Output, word for word, the lines of this listing that fall between the line with "ahead[0][0] <= r and" and the line with "- Hunk 1, main", counting both of those lines, and no others.

> PROVIDED MATERIAL
== Segment start ==

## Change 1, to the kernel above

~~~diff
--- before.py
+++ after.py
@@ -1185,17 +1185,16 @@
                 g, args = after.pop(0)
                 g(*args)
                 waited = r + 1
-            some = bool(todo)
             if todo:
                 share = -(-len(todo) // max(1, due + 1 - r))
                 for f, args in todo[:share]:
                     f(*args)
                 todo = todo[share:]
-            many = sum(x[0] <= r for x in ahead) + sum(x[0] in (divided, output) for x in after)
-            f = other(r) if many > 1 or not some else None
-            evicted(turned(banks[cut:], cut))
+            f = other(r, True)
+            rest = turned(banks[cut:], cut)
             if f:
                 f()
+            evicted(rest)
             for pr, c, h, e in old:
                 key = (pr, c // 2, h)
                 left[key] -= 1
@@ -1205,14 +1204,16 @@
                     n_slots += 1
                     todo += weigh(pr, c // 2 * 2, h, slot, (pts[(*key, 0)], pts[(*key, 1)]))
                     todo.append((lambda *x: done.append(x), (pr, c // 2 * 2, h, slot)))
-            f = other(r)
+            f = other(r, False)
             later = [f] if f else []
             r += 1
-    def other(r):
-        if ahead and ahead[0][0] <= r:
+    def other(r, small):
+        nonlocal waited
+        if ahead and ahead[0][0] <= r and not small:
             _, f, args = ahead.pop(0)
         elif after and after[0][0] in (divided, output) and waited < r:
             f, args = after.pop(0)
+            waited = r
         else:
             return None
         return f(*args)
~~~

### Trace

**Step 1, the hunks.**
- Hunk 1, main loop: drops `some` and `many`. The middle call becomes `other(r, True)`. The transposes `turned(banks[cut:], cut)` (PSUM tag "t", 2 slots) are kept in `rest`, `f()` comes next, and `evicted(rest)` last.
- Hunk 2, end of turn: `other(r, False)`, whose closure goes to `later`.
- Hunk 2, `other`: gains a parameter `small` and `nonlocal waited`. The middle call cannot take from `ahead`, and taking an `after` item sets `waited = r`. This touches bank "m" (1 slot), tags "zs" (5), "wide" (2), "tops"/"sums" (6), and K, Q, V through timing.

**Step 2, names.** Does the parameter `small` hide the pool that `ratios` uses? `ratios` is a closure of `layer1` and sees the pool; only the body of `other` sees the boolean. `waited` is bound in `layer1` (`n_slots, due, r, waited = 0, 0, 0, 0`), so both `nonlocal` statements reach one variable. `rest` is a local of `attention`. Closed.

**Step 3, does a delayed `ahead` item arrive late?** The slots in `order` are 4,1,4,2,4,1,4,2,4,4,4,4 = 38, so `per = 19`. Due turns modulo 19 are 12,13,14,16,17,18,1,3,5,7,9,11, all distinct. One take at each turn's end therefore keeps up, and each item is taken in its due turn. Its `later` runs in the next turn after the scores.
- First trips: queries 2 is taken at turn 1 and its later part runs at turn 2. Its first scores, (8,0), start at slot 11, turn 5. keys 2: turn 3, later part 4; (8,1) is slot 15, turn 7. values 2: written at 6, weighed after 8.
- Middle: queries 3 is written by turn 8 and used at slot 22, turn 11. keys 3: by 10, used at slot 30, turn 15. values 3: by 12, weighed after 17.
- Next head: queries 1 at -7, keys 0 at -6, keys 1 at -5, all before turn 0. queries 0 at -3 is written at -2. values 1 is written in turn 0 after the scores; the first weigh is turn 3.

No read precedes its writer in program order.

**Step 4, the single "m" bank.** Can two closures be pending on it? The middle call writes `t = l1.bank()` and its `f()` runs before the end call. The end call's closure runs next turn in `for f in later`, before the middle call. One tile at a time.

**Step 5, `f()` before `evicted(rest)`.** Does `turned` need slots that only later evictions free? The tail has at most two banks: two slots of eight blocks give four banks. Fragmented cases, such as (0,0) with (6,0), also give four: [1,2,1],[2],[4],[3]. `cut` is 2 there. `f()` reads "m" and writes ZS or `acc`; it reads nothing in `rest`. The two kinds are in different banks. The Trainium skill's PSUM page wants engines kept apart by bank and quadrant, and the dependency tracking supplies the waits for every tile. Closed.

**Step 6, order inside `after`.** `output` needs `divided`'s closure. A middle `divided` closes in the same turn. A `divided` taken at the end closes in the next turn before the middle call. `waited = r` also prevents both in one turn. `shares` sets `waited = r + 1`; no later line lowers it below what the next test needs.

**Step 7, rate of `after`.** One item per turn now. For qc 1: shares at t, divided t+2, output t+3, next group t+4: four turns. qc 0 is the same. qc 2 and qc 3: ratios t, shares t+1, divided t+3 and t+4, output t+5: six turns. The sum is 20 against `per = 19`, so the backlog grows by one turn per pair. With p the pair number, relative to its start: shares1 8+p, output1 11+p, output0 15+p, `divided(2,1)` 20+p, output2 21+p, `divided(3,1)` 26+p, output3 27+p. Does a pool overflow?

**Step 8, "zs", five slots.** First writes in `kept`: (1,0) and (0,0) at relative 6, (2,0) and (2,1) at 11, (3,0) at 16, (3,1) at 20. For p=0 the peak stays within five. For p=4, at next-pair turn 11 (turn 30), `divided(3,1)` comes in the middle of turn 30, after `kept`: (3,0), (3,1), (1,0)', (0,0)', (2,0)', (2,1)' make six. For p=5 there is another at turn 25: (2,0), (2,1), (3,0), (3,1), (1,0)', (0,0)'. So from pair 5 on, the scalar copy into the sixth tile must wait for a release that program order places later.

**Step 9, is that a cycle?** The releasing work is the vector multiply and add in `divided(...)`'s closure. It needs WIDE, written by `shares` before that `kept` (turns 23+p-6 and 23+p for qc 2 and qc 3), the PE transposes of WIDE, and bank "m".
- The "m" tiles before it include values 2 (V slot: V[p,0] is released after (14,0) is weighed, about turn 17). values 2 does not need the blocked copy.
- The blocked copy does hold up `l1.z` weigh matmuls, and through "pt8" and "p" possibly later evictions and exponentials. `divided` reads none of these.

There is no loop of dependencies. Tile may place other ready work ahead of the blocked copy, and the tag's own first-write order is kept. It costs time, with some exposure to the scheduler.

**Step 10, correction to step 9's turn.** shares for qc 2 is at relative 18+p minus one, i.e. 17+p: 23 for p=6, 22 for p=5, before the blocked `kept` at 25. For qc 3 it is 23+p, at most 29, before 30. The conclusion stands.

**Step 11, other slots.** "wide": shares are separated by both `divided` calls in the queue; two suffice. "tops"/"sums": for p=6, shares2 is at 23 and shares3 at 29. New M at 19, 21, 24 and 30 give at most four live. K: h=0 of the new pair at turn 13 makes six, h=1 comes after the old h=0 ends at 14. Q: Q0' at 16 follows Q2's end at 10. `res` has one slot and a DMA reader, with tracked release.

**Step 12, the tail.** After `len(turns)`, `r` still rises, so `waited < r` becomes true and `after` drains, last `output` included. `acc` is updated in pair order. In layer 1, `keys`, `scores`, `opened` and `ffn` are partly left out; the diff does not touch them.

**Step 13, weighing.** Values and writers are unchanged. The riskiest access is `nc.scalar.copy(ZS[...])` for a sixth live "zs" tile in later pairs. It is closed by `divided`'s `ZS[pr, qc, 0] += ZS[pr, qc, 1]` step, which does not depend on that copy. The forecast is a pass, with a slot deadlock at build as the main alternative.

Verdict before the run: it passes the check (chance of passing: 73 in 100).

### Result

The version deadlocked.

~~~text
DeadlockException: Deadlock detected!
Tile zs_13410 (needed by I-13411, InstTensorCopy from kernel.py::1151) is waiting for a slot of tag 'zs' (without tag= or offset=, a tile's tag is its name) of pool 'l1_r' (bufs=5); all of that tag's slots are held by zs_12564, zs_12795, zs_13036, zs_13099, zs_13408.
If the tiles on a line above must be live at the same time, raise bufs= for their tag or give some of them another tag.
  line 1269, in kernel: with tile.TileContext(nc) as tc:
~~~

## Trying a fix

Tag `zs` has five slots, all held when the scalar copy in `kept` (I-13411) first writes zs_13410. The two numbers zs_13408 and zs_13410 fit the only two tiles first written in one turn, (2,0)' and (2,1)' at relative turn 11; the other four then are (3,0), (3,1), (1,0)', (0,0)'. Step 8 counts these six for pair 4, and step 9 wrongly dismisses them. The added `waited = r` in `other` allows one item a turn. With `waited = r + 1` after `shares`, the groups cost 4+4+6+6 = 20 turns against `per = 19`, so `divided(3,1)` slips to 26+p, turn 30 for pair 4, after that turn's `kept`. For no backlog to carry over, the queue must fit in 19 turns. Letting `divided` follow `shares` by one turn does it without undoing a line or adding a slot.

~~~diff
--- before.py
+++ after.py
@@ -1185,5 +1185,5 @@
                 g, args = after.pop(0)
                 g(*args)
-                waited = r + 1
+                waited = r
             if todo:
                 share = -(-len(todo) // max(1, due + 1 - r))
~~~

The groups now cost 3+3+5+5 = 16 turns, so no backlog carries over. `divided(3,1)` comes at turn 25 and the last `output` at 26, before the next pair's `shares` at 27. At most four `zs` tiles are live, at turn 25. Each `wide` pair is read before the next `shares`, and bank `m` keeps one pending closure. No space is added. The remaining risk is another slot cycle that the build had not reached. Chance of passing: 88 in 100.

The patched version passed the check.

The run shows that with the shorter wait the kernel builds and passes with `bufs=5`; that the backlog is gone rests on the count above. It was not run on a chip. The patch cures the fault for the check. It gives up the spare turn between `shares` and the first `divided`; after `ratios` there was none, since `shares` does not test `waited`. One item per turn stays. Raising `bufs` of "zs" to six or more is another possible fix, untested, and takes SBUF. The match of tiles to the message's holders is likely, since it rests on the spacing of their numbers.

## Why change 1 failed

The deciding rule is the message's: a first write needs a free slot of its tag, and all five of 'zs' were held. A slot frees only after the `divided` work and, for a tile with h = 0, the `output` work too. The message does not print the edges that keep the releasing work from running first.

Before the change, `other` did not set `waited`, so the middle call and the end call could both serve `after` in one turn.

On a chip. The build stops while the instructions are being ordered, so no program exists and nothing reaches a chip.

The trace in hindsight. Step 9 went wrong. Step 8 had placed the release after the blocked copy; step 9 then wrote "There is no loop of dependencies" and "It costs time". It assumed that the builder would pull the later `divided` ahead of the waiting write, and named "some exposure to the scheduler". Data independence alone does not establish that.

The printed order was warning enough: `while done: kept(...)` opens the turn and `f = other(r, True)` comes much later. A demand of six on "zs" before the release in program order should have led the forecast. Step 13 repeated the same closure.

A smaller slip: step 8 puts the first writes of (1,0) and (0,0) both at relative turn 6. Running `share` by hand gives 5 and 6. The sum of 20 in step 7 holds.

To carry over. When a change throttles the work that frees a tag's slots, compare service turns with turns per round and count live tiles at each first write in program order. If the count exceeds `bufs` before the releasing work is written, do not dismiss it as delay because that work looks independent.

== Segment end ==

> EXERCISE OUTPUT
+        if ahead and ahead[0][0] <= r and not small:
             _, f, args = ahead.pop(0)
         elif after and after[0][0] in (divided, output) and waited < r:
             f, args = after.pop(0)
+            waited = r
         else:
             return None
         return f(*args)
~~~

### Trace

**Step 1, the hunks.**
- Hunk 1, main loop: drops `some` and `many`. The middle call becomes `other(r, True)`. The transposes `turned(banks[cut:], cut)` (PSUM tag "t", 2 slots) are kept in `rest`, `f()` comes next, and `evicted(rest)` last.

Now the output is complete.